> [Brief]: Which lines mention "under"? Show each one from the listing.

> [Source data]:
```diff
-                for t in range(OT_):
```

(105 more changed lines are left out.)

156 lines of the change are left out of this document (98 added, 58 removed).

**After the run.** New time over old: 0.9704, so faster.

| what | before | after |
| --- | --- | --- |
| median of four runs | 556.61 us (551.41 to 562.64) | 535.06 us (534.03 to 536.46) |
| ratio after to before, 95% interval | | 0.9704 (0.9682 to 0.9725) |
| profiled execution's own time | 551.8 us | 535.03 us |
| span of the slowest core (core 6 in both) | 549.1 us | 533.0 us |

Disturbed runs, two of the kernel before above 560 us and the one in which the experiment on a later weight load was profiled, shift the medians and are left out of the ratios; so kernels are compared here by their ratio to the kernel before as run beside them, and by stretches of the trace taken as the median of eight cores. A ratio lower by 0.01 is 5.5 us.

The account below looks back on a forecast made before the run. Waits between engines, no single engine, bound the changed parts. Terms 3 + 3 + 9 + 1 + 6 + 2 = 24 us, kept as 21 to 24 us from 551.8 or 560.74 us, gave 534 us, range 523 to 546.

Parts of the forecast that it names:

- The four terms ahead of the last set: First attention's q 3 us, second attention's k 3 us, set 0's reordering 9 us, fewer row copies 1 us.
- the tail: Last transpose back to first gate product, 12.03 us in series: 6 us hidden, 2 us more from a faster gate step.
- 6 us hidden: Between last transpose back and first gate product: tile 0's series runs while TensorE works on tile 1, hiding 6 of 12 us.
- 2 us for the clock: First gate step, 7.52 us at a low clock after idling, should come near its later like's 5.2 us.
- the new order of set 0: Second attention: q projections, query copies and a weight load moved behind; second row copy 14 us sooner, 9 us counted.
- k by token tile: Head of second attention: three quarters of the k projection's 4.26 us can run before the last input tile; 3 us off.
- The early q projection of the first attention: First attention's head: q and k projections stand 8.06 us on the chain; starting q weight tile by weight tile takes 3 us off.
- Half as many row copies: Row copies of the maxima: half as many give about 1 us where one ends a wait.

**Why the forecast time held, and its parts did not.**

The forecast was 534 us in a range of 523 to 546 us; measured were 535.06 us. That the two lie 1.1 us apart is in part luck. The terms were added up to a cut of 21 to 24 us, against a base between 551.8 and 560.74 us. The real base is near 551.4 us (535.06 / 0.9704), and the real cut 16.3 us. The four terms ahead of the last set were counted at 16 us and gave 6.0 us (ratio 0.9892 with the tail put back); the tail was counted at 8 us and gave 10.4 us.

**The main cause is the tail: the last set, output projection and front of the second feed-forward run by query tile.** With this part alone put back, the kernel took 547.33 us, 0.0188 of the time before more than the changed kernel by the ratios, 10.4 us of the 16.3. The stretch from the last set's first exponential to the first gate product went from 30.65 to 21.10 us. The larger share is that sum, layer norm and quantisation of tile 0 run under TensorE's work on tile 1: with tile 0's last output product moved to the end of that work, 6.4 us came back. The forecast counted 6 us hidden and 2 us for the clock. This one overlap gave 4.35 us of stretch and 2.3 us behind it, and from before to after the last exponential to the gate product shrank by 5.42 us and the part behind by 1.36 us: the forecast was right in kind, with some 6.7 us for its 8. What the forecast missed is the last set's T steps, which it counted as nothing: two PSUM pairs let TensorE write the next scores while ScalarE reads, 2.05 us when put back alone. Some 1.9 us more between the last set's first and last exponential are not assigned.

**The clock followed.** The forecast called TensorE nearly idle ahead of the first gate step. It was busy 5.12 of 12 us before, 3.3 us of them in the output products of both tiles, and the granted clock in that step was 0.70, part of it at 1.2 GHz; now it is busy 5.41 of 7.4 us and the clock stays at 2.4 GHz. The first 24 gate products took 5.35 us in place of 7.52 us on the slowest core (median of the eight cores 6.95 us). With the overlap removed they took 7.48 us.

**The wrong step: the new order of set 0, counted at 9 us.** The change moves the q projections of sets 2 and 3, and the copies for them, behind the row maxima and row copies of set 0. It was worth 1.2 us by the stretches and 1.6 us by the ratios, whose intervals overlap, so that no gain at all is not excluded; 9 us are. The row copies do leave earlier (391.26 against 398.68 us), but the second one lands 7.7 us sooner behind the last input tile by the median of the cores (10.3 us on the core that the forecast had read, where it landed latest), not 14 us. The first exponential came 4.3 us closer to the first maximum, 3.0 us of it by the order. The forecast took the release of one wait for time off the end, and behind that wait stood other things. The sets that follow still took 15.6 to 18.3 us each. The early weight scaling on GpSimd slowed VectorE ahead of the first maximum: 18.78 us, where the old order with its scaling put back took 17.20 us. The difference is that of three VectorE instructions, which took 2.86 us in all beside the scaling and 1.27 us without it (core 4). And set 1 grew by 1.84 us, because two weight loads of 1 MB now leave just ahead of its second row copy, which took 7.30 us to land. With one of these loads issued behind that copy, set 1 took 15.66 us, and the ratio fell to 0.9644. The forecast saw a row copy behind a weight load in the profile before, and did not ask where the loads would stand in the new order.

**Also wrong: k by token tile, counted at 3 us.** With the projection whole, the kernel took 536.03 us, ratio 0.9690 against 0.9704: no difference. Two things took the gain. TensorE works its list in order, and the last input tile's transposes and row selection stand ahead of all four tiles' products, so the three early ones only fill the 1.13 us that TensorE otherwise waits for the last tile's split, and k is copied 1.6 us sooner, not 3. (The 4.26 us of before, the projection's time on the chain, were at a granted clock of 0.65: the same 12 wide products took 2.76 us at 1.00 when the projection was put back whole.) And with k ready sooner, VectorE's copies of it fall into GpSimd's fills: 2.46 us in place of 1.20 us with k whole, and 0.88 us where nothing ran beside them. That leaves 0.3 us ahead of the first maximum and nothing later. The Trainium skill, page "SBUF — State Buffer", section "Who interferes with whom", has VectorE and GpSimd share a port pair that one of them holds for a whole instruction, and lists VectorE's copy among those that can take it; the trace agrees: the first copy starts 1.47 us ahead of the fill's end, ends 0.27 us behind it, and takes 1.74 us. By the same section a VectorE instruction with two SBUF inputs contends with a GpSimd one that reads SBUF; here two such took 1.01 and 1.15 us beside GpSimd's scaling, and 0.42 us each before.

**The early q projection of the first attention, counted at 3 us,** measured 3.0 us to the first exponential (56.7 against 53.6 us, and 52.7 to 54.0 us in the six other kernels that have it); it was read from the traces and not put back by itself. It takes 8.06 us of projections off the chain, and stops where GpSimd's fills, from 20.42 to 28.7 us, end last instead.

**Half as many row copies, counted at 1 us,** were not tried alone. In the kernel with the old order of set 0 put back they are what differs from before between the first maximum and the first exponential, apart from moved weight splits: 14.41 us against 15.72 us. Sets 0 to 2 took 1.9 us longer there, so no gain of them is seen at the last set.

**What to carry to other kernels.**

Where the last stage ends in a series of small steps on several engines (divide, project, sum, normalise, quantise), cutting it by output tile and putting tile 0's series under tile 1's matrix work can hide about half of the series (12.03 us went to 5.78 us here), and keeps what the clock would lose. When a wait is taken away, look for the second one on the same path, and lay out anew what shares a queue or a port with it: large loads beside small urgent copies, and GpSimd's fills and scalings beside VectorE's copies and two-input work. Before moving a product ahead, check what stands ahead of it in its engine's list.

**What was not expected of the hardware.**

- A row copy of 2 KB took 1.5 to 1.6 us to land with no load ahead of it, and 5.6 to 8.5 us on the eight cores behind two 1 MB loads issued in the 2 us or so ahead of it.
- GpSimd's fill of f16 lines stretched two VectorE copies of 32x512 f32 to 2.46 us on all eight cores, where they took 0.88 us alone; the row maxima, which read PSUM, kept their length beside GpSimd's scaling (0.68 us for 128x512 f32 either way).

> [Written solution]:
**The main cause is the tail: the last set, output projection and front of the second feed-forward run by query tile.** With this part alone put back, the kernel took 547.33 us, 0.0188 of the time before more than the changed kernel by the ratios, 10.4 us of the 16.3. The stretch from the last set's first exponential to the first gate product went from 30.65 to 21.10 us. The larger share is that sum, layer norm and quantisation of tile 0 run under TensorE's work on tile 1: with tile 0's last output product moved to the end of that work, 6.4 us came back. The forecast counted 6 us hidden and 2 us for the clock. This one overlap gave 4.35 us of stretch and 2.3 us behind it, and from before to after the last exponential to the gate product shrank by 5.42 us and the part behind by 1.36 us: the forecast was right in kind, with some 6.7 us for its 8. What the forecast missed is the last set's T steps, which it counted as nothing: two PSUM pairs let TensorE write the next scores while ScalarE reads, 2.05 us when put back alone. Some 1.9 us more between the last set's first and last exponential are not assigned.
Where the last stage ends in a series of small steps on several engines (divide, project, sum, normalise, quantise), cutting it by output tile and putting tile 0's series under tile 1's matrix work can hide about half of the series (12.03 us went to 5.78 us here), and keeps what the clock would lose. When a wait is taken away, look for the second one on the same path, and lay out anew what shares a queue or a port with it: large loads beside small urgent copies, and GpSimd's fills and scalings beside VectorE's copies and two-input work. Before moving a product ahead, check what stands ahead of it in its engine's list.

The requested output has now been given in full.